Hulajnogi elektryczne

i

Autor: Jacek Werner /Radio ESKA Projekt zakłada, że operator hulajnóg wzpółdzielonych będzie musiał podpisać umowę z zarządcą drogi ws. zajęcia pasa drogowego

Hulajnogi elektryczne przestaną być luką prawną? Trwają konsultacje ws. nowych przepisów

2020-05-18 13:47

Policja traktuje ich jak pieszych, z kolei sądy jak motorowerzystów. Status hulajnóg elektrycznych stanowi dziś nie lada problem, ale ma się to zmienić.

Trwają konsultacje społeczne ws. projektu ustawy o Urządzeniach Transportu Osobistego.

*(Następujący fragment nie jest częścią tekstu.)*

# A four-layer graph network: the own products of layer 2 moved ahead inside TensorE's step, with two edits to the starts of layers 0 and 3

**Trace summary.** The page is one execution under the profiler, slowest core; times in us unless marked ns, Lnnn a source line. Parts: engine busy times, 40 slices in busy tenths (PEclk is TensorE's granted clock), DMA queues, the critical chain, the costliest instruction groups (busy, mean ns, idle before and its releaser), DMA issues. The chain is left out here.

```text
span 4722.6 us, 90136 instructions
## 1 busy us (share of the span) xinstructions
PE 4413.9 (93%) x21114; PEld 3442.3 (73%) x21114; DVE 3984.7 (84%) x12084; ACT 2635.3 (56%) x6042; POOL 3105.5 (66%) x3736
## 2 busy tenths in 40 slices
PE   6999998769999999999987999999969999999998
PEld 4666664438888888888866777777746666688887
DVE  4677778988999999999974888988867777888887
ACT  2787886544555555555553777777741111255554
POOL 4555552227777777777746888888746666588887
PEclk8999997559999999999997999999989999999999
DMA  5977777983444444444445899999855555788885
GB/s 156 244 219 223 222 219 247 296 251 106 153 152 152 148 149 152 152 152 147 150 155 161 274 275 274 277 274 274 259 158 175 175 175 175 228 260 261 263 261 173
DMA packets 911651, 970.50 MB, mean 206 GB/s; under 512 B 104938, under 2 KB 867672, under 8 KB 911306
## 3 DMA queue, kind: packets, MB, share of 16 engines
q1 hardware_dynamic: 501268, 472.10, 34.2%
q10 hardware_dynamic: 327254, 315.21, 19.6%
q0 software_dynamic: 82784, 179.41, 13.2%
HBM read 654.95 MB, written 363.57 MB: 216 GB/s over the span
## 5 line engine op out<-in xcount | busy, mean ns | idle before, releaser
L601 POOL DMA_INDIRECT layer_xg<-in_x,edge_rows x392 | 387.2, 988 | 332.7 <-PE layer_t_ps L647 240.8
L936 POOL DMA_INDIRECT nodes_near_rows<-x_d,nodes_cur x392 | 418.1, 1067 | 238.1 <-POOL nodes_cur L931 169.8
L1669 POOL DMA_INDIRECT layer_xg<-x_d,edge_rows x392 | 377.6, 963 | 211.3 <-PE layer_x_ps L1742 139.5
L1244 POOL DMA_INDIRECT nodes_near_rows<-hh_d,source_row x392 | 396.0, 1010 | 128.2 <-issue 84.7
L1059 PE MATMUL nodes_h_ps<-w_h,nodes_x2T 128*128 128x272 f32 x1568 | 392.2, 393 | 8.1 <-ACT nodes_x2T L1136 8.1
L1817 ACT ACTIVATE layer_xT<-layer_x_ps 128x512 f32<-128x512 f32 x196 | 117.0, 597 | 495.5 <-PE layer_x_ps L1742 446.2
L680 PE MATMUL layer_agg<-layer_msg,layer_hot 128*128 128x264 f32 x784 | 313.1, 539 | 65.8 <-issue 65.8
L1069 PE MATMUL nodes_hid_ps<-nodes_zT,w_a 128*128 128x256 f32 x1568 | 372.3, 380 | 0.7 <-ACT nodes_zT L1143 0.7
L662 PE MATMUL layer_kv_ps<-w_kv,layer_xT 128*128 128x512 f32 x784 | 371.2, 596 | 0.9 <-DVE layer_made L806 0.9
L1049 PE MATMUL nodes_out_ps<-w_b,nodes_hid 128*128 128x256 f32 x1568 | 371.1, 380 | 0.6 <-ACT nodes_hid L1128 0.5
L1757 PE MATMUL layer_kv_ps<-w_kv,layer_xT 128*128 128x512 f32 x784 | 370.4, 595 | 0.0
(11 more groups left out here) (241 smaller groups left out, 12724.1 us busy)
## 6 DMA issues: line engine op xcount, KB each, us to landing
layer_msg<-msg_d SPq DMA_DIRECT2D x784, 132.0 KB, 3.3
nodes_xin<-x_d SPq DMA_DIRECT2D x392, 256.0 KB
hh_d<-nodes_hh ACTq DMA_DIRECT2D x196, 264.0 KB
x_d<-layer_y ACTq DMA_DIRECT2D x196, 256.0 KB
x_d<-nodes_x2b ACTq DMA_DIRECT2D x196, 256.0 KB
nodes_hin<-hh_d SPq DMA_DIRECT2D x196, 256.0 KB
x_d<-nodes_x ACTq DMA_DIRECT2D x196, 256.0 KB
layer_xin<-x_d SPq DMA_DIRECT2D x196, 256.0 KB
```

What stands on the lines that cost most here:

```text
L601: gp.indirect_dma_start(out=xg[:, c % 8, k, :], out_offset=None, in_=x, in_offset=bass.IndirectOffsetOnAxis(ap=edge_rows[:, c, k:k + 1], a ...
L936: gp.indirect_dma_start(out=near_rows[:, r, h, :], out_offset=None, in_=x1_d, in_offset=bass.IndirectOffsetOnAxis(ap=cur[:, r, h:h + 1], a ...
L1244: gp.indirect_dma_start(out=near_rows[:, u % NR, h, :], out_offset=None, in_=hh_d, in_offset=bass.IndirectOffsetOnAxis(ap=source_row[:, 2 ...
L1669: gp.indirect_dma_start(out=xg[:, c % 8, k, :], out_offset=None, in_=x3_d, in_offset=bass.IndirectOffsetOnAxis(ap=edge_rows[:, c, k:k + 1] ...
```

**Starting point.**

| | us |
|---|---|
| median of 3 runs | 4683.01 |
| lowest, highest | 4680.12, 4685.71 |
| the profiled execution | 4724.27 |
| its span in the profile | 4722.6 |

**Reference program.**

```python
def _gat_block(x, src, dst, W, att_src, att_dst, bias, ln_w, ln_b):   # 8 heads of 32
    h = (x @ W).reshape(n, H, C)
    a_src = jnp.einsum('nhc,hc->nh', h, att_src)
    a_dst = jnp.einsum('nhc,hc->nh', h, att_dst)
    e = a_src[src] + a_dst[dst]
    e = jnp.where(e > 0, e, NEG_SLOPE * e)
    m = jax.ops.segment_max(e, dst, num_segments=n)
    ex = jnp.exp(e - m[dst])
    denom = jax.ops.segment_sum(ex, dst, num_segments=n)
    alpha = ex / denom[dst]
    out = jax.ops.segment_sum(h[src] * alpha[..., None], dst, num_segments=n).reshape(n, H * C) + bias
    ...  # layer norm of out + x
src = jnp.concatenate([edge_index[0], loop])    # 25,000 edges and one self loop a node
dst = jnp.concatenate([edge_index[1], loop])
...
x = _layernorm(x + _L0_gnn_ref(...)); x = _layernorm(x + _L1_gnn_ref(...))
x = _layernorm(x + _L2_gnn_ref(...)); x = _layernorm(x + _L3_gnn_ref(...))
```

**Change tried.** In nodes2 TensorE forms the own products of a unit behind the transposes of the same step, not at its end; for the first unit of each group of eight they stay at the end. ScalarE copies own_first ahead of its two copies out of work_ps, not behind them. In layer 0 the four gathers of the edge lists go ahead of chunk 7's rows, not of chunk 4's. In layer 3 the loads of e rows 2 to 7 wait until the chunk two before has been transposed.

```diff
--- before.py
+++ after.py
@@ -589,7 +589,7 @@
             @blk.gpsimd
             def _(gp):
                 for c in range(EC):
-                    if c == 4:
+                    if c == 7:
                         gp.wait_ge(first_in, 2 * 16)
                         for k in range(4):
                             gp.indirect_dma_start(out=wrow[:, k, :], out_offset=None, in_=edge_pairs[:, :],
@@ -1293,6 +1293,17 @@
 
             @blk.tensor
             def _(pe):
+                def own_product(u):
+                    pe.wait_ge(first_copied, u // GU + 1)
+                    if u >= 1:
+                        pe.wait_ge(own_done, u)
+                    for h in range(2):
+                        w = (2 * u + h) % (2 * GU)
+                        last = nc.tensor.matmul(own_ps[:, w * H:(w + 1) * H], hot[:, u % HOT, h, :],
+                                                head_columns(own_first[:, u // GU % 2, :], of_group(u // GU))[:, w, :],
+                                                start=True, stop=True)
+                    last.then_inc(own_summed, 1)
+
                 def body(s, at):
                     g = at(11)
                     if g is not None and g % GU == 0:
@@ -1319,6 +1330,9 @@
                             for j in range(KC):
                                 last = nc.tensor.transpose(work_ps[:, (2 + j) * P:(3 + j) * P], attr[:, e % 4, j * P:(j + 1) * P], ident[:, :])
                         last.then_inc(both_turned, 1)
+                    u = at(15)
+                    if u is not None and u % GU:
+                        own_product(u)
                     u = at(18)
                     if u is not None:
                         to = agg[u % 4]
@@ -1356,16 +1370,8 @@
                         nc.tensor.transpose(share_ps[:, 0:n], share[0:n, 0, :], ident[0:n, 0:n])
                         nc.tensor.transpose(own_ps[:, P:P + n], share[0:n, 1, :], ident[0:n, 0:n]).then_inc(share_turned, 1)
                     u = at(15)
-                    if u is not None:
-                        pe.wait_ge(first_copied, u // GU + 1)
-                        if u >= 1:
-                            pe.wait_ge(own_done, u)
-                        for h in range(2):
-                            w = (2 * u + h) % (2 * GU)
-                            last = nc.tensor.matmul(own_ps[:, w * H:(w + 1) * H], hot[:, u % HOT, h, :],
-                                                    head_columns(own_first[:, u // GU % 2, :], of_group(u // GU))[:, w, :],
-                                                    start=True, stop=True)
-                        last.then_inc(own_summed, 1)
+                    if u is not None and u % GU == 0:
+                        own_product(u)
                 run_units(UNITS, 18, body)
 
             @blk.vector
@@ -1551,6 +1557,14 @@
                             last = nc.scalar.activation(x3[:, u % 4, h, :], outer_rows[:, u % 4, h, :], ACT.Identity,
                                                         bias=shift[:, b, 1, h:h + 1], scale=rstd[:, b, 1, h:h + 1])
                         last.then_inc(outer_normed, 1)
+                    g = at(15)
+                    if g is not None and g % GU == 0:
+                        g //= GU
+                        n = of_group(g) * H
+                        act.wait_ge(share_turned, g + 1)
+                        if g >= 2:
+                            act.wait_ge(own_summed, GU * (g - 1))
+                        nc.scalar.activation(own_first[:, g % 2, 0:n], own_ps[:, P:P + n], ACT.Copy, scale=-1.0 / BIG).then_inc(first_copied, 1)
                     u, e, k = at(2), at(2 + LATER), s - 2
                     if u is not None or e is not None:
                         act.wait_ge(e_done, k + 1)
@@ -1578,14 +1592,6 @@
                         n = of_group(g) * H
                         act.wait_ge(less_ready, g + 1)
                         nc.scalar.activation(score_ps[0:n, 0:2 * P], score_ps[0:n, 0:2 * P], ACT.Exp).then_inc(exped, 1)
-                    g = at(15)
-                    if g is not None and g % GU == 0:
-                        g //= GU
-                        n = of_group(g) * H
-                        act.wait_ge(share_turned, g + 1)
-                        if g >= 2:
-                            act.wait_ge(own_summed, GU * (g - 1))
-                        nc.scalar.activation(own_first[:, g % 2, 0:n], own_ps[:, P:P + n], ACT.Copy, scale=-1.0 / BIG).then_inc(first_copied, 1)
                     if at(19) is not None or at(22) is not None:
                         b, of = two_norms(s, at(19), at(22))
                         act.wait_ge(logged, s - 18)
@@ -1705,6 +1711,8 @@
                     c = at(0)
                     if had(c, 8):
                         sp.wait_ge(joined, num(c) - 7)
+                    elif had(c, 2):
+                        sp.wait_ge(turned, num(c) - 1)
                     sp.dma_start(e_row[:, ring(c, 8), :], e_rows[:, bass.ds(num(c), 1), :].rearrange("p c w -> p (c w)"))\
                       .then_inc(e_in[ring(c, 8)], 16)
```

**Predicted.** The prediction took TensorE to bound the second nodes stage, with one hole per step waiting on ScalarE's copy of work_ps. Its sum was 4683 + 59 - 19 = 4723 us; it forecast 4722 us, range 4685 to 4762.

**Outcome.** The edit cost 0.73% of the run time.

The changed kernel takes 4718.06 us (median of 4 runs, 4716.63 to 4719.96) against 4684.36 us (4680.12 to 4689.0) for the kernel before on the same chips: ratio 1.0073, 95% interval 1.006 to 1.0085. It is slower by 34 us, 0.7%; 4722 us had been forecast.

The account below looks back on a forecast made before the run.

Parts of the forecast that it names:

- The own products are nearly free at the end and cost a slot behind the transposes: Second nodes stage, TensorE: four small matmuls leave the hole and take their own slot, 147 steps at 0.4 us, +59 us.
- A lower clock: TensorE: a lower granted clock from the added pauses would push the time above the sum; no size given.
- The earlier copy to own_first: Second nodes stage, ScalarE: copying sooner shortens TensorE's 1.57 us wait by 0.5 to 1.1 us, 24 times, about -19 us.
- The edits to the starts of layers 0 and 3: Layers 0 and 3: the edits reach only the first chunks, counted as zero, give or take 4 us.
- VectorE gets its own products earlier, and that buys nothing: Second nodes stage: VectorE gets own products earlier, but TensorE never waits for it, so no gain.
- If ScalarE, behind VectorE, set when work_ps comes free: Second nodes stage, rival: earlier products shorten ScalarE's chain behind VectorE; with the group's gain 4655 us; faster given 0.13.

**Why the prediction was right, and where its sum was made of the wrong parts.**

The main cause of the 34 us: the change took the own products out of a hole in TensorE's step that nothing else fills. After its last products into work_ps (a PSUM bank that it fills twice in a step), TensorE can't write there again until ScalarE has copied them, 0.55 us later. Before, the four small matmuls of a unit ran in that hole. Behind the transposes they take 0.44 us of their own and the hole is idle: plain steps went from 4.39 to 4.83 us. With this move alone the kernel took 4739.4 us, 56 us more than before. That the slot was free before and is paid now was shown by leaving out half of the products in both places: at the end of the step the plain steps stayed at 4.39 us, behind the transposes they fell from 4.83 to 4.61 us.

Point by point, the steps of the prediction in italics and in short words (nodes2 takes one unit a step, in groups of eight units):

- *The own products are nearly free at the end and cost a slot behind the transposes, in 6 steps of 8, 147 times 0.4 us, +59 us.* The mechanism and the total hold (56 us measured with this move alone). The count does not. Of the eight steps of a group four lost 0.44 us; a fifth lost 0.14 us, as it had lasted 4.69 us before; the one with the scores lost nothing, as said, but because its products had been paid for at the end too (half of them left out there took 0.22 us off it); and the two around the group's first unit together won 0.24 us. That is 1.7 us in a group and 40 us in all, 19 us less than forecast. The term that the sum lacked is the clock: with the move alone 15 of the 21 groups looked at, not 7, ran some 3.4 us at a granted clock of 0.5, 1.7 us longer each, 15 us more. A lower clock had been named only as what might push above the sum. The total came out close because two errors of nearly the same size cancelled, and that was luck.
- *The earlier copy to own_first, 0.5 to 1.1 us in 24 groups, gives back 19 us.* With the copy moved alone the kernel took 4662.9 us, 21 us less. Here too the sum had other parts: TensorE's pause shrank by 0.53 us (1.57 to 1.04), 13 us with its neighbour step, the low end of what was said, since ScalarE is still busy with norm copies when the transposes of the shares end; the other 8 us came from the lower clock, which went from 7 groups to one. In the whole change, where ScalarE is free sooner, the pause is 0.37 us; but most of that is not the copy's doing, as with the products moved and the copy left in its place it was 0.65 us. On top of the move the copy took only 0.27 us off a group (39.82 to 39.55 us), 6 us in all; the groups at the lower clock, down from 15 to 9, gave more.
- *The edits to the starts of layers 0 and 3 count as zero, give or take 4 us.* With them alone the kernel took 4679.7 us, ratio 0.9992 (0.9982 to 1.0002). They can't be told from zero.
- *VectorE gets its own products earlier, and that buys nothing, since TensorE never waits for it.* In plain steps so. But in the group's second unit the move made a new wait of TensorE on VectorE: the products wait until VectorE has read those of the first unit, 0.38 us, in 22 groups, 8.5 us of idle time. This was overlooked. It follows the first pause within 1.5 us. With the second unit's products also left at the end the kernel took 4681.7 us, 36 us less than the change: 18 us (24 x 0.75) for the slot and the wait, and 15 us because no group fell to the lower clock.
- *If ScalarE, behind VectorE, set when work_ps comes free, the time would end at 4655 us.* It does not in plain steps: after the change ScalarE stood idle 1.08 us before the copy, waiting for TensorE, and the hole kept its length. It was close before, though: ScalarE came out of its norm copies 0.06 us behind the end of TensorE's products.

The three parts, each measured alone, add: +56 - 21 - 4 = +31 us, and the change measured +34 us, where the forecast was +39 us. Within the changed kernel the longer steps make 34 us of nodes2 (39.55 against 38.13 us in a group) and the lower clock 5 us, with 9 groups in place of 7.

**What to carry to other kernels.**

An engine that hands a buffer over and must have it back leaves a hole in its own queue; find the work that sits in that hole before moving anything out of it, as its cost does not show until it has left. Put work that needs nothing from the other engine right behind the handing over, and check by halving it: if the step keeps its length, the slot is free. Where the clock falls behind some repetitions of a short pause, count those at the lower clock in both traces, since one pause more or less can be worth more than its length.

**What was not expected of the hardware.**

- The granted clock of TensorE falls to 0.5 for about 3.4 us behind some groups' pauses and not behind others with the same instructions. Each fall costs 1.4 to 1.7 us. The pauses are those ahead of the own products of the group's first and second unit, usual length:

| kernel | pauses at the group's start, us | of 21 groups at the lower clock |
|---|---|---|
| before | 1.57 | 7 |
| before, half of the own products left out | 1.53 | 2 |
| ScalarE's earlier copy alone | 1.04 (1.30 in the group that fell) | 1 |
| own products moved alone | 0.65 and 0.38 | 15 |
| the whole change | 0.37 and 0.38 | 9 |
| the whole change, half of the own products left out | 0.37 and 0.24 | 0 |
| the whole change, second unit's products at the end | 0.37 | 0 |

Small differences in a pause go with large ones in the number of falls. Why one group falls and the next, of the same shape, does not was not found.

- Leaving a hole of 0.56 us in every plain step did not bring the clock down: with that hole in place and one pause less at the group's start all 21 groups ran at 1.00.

Najprościej mówiąc do UTO zalicza się m.in. właśnie hulajnogi elektryczne.

- W tym momencie osoby na hulajnogach traktujemy jak pieszych, trudniej jest jednak w przypadku ich elektrycznych wersji - mówi Andrzej Fijołek z Komendy Wojewódzkiej Policji w Lublinie i dodaje: - Przepisy są na tyle niejasne, że prawdę mówiąc legalnie na nich można jeździć tylko po prywatnym terenie. Każdą sytuację traktujemy jednak indywidualnie.

Problem ma rozwiązać nowa ustawa. Zgodnie z nią hulajnoga elektryczna będzie Urządzeniem Transportu Osobistego, tzw. UTO.

- To będzie taka "podkategoria" rowerów, a konkretnie urządzenie, które umożliwia poruszanie się jednej osobie, a jego maksymalne wymiary to 90 centymetrów szerokości i 125 cm długości. Będzie mogło ono osiągać konstrukcyjnie prędkość 25 km/h. Urządzenie tego typu będzie mogło być napędzane jedynie silnikiem elektrycznym - mówi Krzysztof Kowalik z Porozumienia Rowerowego i dodaje: - Co ważne UTO nie może przewozić dzieci w fotelikach, przyczepek ani bagażu, co można robić rowerami. Za to gdy użytkownik będzie miał poniżej 18 lat wymagane będzie posiadanie przez niego karty rowerowej.

Hulajnogą elektryczną będzie można poruszać się po infrasyrukturze rowerowej, a w przypadku jej braku ustawodawca dopuszca poruszanie się po chodniku, ale z prędkością pieszego. Przepis ten ma dotyczyć także roweru co nie podoba się części cyklistów.

Koniec porozrzucanych hulajnóg?

- Ustawa zakłada uporządkowanie kwestie parkowania hulajnóg współdzielonych. Często zdarza się, że stoją na chodniku, projekt przewiduje, że operator usługi w tym celu będzie musiał podpisać umowę z zarządcą drogi - precyzuje Kowalik.